Below we present a simple BioShell script that performs a clustering of a trajectory from the CABS run. In the first line tra tool rescales all structures from internal CABS units to Angstroms and computes all crmsd distances. After clustering (second line), resulting list of clusters is sorted according to the fifth column (i.e. cluster size) and a line corresponding to the best cluster is selected. Starting from the 32nd column, the line contains a list of structures that belong to a given cluster. Additionally the list is stored in a ‘frames_id’ file. Fourth line converts the TRA format into a PDB formatted trajectory. Fifth line copies all structures, listed by ‘frames_id’ into a subdirectory.

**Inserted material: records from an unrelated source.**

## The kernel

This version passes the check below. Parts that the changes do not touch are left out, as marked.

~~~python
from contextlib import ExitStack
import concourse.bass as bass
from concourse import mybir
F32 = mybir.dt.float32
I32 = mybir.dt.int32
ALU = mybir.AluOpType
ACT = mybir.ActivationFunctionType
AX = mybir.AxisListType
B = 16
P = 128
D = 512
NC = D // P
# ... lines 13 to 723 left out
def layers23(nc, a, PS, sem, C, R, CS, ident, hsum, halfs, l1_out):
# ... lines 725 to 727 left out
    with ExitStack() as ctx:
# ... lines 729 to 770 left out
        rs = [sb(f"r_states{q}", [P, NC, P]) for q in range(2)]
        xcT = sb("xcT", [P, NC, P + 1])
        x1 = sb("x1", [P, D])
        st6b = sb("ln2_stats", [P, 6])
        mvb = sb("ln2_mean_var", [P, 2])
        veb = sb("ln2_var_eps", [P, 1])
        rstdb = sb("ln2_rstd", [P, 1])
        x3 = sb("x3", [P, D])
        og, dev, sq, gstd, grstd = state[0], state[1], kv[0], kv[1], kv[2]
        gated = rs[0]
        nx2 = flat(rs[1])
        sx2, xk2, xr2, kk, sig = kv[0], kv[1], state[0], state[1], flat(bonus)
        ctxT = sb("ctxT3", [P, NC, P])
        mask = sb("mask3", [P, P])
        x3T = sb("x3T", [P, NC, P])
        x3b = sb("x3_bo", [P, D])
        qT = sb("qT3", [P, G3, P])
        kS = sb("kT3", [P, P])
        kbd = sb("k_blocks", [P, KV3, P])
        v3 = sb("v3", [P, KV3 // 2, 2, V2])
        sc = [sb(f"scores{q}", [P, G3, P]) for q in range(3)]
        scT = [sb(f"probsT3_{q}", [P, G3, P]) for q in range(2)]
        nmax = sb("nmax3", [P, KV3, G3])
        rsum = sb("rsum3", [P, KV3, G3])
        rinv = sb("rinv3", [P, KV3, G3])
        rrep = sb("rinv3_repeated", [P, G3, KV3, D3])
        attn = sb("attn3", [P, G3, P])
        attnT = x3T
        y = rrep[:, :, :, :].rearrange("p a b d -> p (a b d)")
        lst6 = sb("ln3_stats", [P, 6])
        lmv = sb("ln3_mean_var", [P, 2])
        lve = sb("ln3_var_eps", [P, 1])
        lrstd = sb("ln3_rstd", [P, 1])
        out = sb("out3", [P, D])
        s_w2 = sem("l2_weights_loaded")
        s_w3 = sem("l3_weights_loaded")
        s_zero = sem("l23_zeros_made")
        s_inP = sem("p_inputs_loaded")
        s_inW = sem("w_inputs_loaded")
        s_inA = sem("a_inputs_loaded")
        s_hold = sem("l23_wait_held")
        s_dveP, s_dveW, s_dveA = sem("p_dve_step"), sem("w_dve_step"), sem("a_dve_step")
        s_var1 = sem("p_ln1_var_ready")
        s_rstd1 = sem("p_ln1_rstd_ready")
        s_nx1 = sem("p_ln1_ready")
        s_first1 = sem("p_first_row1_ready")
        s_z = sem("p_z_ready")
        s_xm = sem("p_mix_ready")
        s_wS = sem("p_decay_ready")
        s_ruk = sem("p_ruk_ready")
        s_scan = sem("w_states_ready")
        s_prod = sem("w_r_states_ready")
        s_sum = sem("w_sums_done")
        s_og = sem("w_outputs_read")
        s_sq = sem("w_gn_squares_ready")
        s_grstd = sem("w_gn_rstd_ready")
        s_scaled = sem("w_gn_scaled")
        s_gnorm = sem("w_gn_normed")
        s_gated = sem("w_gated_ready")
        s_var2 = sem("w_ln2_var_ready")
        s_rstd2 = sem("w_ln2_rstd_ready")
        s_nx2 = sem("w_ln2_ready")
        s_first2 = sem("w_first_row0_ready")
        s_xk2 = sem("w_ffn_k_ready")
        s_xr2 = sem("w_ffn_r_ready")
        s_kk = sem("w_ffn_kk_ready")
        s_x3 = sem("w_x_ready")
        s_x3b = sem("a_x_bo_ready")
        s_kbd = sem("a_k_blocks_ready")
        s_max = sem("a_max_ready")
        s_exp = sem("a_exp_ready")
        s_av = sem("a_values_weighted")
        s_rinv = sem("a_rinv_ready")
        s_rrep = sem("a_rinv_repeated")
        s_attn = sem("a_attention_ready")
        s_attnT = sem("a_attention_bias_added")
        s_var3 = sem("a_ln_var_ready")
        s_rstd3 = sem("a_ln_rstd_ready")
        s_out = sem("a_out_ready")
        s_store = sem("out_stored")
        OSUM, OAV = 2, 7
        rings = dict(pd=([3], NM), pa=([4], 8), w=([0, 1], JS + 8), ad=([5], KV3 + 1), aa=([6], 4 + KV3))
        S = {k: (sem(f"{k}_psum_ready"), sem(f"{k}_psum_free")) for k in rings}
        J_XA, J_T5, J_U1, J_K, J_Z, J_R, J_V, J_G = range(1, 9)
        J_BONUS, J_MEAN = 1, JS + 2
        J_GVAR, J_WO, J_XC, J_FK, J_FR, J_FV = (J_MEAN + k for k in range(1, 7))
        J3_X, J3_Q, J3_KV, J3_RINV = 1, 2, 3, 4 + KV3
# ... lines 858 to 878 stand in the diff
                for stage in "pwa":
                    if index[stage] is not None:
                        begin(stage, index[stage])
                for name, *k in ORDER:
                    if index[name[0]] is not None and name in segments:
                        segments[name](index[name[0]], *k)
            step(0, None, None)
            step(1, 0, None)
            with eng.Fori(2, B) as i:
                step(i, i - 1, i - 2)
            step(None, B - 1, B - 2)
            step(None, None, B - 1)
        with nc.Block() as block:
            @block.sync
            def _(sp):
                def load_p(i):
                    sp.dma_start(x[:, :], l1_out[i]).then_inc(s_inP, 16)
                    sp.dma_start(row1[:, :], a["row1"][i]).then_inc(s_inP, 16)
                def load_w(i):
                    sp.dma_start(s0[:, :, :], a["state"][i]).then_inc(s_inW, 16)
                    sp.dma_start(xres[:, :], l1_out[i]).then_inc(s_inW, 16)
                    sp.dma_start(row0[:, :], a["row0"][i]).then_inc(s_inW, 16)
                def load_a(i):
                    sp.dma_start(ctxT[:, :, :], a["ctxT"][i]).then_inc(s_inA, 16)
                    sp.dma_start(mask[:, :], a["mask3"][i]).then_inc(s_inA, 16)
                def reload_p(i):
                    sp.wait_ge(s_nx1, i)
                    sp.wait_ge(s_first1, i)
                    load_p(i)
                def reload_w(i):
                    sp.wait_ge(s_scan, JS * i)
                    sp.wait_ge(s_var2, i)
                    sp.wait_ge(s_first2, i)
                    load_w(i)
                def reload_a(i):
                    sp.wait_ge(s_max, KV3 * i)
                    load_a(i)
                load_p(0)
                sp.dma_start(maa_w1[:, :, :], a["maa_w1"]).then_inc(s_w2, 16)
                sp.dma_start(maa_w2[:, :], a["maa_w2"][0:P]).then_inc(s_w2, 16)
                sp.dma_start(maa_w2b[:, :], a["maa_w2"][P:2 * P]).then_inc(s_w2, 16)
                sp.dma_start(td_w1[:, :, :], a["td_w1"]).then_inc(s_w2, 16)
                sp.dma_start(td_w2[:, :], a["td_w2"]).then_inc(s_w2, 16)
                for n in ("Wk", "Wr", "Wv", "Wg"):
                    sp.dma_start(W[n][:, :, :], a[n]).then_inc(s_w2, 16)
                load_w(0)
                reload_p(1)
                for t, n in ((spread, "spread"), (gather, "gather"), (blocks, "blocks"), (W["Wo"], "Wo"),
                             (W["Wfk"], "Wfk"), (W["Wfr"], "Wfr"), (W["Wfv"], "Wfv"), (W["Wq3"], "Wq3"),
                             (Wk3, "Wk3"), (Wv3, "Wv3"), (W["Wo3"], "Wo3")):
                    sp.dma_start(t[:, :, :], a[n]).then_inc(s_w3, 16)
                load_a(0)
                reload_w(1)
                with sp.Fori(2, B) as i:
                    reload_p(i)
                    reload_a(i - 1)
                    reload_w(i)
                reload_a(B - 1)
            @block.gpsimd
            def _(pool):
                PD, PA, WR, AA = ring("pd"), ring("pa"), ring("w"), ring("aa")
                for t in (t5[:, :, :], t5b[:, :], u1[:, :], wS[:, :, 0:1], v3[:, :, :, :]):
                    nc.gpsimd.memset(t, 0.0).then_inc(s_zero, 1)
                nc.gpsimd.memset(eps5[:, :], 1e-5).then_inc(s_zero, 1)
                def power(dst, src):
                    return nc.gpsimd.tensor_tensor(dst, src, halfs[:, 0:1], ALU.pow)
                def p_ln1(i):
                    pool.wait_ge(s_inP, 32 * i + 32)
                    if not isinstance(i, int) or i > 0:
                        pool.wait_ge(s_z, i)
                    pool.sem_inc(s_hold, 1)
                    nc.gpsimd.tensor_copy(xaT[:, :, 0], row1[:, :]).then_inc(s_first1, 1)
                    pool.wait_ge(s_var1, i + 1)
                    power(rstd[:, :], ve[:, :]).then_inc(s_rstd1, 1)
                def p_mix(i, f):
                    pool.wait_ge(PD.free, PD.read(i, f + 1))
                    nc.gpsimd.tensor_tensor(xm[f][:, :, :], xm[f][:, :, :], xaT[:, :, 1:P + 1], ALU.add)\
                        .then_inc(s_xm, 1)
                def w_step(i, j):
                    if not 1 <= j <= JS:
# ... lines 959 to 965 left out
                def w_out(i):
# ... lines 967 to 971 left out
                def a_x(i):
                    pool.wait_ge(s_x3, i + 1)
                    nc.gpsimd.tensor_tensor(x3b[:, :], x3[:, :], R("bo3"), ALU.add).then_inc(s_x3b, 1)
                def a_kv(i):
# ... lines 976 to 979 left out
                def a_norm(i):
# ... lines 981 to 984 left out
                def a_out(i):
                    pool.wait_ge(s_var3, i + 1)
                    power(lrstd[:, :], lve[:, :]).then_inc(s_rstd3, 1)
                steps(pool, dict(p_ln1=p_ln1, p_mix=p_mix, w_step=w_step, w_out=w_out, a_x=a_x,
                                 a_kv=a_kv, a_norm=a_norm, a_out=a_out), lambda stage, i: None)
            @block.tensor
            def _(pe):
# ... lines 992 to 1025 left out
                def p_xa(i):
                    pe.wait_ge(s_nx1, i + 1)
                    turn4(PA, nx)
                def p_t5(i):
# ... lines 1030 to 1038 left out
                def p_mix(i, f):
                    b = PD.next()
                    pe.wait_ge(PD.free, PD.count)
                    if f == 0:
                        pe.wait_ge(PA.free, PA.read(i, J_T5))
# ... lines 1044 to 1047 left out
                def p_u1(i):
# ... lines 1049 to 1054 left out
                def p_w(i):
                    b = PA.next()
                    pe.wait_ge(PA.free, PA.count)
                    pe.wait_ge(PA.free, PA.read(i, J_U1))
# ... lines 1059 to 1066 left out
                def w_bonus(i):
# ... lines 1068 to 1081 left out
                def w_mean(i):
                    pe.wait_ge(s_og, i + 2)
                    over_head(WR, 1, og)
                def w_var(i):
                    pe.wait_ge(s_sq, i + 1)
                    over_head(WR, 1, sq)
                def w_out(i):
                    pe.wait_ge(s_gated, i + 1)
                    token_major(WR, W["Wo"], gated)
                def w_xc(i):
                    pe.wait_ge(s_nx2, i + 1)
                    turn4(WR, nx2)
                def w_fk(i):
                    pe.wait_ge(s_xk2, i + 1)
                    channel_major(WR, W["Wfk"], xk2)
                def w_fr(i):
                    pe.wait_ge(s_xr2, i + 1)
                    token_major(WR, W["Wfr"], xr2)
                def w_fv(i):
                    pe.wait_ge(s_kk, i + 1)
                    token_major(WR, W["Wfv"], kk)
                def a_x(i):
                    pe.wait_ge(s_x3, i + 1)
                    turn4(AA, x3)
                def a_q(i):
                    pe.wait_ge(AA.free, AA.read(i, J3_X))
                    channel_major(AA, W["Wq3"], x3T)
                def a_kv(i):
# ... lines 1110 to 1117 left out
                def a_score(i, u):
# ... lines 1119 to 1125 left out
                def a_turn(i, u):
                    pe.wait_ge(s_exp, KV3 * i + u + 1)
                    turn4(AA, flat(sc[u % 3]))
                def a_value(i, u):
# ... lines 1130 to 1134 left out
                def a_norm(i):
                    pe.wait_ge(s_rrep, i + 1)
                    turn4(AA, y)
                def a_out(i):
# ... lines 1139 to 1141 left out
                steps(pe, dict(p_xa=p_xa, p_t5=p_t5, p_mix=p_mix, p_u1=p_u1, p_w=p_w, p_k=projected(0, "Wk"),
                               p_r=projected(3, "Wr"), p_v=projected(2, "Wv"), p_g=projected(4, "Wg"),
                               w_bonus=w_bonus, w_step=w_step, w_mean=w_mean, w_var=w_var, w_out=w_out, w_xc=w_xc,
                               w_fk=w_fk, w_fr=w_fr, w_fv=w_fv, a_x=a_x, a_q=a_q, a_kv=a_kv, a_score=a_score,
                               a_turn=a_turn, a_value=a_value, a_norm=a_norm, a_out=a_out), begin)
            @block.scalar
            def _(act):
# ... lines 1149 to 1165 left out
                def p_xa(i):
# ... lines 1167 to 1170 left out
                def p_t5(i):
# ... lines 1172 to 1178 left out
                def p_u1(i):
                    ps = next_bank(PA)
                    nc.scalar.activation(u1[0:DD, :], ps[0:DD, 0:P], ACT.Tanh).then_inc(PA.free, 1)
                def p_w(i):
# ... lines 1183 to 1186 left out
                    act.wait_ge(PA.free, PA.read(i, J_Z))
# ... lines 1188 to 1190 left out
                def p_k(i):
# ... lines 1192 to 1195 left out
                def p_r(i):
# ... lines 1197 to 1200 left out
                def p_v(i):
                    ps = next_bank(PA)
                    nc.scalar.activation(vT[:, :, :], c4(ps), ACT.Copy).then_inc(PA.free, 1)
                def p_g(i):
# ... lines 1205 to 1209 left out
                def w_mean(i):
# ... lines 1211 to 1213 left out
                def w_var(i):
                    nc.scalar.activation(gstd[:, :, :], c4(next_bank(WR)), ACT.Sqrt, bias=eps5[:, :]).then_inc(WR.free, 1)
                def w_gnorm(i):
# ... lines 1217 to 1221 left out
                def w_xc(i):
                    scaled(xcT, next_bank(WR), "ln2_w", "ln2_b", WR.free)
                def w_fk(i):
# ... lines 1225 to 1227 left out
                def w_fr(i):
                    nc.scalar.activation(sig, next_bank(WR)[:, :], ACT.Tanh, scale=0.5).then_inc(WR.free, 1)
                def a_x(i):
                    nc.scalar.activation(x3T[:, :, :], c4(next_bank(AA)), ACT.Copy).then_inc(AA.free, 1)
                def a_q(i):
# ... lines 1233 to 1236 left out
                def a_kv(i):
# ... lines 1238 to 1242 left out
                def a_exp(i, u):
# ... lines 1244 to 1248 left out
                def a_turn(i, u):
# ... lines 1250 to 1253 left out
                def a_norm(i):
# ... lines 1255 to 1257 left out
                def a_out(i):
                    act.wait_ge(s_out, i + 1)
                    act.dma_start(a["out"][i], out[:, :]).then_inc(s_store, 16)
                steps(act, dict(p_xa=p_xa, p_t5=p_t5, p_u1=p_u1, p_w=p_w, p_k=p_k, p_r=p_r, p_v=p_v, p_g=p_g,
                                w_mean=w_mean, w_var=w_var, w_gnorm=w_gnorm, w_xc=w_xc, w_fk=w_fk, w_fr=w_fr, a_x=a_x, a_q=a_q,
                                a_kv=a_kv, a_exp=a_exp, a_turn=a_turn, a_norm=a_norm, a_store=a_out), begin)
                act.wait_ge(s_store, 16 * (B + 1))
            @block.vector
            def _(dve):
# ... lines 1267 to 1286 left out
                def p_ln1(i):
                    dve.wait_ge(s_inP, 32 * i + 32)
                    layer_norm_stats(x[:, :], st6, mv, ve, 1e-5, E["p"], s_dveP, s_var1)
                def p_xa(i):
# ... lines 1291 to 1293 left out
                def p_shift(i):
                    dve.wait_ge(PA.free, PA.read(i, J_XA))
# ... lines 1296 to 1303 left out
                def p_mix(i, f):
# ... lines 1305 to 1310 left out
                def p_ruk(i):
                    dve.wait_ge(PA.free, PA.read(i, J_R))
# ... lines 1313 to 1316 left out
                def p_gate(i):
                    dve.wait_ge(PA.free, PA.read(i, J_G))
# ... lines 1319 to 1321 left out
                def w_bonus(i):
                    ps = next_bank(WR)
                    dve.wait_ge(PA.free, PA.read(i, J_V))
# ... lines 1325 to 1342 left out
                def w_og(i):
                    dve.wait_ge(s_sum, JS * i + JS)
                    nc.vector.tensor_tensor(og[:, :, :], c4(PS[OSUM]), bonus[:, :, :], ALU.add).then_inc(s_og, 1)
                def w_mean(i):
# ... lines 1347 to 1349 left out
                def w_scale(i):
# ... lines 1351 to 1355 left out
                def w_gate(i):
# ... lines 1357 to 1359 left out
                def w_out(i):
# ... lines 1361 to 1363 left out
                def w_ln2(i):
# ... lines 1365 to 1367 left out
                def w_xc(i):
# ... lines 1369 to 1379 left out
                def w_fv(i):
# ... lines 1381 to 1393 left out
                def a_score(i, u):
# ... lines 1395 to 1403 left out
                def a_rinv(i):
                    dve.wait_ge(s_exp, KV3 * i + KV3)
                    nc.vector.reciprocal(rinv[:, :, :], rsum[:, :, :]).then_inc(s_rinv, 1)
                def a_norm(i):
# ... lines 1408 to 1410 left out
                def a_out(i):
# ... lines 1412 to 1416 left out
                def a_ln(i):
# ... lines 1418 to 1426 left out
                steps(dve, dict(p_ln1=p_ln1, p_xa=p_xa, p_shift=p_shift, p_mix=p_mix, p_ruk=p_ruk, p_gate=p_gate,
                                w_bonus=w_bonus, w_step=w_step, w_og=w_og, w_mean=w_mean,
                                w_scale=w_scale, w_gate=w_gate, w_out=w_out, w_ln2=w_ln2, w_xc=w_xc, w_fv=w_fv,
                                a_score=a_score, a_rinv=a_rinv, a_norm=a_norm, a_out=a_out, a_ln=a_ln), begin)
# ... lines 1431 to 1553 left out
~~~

./tra -t=trajectory_file -scale=0.61 -drop_dummies -all_crmsd >crmsd_data
./clust -i=crmsd_data -auto_cutoff -out_tree=tree_file >results
sort -n -k 5 results | tail -1 | cut -c 32- | tr ’ ’ ‘\n’ >frames_id
./tra -t=trajectory_file -f=sequence.fasta -scale=0.61 -drop_dummies -save_pdb
for i in ‘cat frames_id’; do cp $i.pdb ./best_cluster_frames/; done
This work was supported by Polish Ministry of Scientific Research and Information Technology (3 T09A 087 028 and PZB-KBN-088/P04/2003).
Conflict of Interest: none declared.